Required action: Answer with the exact lines of the following material from the one containing "on the time.**" through the one containing "The main cause: TensorE", both end lines included.

▼

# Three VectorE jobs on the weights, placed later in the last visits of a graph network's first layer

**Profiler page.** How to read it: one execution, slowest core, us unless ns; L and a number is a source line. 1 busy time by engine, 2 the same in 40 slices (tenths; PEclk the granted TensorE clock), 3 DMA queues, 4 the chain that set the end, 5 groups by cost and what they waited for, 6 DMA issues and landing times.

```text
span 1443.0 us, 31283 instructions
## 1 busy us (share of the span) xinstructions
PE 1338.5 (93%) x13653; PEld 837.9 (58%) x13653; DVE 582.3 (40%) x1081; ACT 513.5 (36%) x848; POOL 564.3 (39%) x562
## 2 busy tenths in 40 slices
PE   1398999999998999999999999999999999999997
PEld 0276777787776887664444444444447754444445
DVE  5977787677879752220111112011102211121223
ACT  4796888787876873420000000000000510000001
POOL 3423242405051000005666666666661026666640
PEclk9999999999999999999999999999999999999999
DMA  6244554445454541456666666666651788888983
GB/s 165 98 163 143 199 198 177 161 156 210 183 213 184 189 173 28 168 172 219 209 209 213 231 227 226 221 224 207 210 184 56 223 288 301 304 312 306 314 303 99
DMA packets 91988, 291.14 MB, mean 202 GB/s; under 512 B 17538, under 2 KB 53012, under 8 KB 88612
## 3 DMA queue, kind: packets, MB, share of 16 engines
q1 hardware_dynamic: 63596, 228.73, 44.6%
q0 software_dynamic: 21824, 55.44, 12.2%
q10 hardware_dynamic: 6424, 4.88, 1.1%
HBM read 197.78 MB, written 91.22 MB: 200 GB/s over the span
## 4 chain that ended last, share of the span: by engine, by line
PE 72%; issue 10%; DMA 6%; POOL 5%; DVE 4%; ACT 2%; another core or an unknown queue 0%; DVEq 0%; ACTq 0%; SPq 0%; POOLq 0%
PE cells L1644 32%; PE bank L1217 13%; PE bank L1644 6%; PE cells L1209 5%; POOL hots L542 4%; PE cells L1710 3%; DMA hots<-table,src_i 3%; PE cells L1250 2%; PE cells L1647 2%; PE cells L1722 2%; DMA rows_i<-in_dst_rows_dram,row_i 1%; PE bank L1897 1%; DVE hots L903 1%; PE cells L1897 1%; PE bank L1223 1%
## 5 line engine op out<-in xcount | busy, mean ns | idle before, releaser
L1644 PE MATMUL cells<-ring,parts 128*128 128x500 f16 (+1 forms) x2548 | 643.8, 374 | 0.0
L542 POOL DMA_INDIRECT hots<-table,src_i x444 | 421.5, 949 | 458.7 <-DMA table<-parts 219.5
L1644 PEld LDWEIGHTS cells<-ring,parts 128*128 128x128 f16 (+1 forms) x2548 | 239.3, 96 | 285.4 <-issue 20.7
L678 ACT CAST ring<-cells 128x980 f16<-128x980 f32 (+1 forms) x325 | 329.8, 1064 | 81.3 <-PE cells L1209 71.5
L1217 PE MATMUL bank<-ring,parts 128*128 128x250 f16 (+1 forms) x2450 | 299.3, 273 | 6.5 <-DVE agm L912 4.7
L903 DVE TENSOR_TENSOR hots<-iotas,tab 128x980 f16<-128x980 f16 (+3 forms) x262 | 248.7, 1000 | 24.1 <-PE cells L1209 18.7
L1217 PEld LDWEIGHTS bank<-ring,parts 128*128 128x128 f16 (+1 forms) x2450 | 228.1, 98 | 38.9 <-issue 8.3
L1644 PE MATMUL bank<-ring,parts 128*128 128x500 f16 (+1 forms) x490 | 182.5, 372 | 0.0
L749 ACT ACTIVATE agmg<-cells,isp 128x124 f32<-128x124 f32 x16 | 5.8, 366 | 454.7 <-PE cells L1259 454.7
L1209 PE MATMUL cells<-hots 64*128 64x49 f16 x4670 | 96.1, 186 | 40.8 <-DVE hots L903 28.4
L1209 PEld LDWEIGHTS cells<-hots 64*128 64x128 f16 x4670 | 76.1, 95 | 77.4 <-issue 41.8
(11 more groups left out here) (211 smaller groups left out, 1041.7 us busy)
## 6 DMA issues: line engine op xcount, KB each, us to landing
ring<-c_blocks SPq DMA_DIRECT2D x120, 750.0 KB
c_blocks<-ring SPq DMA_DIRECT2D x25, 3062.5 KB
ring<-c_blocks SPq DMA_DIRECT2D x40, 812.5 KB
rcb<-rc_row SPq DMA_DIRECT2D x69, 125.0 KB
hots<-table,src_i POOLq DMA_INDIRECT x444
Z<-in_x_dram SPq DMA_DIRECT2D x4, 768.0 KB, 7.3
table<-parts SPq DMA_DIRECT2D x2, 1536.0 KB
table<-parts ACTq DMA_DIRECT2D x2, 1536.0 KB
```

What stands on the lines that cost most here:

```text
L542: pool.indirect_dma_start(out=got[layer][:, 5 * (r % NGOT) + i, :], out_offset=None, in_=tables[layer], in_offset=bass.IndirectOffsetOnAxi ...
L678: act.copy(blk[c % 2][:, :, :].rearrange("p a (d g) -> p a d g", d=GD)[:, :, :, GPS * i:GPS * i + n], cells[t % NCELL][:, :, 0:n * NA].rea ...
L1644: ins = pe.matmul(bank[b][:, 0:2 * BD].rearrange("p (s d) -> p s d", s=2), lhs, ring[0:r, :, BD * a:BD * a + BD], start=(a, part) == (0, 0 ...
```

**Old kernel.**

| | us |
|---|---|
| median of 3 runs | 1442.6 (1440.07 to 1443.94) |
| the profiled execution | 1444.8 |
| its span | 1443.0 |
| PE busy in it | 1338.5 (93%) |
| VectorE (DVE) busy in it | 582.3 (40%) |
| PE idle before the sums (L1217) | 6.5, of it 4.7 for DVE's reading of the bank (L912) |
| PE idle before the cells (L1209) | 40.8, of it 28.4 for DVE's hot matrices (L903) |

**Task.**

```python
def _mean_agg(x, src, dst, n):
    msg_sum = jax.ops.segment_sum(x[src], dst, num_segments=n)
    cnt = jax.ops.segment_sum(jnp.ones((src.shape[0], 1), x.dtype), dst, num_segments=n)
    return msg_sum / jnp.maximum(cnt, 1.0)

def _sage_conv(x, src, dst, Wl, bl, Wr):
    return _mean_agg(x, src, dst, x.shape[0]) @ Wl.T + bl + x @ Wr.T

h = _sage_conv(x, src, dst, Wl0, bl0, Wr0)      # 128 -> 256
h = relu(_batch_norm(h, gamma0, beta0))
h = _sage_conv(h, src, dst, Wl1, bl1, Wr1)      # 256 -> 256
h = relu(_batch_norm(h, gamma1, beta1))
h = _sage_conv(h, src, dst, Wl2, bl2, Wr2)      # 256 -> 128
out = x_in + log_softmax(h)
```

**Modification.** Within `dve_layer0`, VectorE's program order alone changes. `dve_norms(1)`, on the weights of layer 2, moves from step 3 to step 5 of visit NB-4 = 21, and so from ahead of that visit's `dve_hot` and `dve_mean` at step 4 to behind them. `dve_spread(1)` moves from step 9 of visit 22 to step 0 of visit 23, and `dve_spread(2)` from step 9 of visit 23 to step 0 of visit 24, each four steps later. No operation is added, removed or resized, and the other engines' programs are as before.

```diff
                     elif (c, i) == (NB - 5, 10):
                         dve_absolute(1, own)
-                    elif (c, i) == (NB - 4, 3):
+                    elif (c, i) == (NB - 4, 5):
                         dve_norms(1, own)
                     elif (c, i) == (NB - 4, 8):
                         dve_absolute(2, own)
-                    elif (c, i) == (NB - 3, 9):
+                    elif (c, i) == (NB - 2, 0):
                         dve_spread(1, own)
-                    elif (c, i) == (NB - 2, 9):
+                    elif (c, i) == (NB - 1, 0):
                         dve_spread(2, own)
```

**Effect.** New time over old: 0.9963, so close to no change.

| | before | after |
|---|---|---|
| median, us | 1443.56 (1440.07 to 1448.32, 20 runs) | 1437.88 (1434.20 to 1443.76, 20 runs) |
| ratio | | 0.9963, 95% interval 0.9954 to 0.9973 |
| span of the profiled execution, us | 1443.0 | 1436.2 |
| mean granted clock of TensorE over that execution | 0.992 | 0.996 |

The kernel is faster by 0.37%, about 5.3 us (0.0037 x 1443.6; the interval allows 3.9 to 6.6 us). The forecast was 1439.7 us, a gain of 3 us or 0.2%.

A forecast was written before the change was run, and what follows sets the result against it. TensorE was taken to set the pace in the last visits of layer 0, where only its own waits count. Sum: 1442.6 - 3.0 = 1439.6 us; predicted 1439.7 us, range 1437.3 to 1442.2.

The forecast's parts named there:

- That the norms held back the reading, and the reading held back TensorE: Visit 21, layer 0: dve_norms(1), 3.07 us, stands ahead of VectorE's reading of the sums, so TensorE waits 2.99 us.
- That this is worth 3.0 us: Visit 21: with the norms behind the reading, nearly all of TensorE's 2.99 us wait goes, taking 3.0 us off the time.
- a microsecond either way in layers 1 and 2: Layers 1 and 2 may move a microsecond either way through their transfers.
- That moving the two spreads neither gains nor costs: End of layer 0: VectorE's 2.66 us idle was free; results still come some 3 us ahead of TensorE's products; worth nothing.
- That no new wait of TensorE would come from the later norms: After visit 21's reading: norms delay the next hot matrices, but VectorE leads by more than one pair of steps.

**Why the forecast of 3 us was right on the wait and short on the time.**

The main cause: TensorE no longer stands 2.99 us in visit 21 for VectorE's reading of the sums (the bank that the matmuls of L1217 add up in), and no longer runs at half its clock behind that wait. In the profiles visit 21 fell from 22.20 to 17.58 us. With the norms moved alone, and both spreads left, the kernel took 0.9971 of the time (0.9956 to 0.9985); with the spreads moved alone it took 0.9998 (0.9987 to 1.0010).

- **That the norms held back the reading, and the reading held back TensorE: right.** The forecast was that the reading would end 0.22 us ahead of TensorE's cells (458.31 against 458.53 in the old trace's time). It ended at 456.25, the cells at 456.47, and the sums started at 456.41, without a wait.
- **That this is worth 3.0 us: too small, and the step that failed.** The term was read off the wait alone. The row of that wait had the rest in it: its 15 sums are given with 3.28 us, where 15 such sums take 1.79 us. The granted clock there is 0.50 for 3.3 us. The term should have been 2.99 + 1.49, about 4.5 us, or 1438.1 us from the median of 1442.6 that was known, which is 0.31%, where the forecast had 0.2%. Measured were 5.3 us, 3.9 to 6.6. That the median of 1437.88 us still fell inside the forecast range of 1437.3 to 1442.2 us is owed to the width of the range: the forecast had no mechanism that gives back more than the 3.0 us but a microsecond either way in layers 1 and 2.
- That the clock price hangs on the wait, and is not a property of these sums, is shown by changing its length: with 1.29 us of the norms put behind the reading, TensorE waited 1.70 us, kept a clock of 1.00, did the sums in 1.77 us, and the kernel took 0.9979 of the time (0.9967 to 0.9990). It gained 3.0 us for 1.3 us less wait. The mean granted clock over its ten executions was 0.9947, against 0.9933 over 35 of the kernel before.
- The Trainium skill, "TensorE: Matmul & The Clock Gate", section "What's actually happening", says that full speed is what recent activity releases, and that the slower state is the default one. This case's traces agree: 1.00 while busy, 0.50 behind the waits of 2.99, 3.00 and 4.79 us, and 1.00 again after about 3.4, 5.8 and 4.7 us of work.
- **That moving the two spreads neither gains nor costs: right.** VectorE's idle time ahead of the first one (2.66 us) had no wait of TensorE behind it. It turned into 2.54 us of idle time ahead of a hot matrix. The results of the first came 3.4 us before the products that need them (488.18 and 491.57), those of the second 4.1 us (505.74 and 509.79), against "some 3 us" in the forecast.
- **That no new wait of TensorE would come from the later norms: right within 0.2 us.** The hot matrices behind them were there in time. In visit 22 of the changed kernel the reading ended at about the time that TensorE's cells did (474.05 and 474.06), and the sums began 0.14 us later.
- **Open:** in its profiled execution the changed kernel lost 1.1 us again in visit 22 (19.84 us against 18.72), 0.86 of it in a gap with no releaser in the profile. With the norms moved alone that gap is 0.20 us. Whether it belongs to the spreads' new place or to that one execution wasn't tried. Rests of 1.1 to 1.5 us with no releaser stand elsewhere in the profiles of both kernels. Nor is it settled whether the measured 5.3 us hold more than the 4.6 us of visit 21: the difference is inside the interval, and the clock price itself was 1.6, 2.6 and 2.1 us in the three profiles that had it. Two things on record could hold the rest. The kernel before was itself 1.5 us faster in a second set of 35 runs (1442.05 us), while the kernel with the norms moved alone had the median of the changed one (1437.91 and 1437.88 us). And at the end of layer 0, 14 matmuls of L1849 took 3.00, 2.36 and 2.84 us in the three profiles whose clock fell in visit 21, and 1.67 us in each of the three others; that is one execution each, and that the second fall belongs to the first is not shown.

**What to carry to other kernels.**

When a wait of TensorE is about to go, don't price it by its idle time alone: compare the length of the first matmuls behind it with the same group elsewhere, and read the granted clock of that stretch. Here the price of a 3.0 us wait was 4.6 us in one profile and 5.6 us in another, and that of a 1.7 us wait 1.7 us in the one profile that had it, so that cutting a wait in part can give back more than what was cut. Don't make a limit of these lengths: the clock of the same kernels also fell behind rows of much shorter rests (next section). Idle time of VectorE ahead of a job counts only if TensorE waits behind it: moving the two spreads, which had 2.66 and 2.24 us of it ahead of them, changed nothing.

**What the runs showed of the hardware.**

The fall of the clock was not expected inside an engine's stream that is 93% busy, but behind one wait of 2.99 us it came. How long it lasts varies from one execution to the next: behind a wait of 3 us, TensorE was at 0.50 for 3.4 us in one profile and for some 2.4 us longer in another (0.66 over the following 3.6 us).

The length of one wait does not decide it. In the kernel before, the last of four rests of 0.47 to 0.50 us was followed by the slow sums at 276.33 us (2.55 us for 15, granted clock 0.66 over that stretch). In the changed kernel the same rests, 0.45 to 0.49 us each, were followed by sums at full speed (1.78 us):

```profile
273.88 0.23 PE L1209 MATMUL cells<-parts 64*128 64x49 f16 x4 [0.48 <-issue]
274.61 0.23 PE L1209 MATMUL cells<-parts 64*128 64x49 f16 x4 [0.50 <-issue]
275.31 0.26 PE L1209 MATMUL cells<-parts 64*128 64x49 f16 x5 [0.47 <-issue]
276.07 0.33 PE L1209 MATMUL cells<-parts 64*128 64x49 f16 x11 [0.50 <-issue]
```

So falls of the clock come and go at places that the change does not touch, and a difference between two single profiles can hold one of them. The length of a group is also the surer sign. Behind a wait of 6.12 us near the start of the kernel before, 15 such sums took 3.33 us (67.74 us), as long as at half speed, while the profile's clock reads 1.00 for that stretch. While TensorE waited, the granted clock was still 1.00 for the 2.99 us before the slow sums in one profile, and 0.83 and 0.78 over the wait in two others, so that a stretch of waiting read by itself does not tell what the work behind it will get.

▲

Worked solution:
**Why the forecast of 3 us was right on the wait and short on the time.**

The main cause: TensorE no longer stands 2.99 us in visit 21 for VectorE's reading of the sums (the bank that the matmuls of L1217 add up in), and no longer runs at half its clock behind that wait. In the profiles visit 21 fell from 22.20 to 17.58 us. With the norms moved alone, and both spreads left, the kernel took 0.9971 of the time (0.9956 to 0.9985); with the spreads moved alone it took 0.9998 (0.9987 to 1.0010).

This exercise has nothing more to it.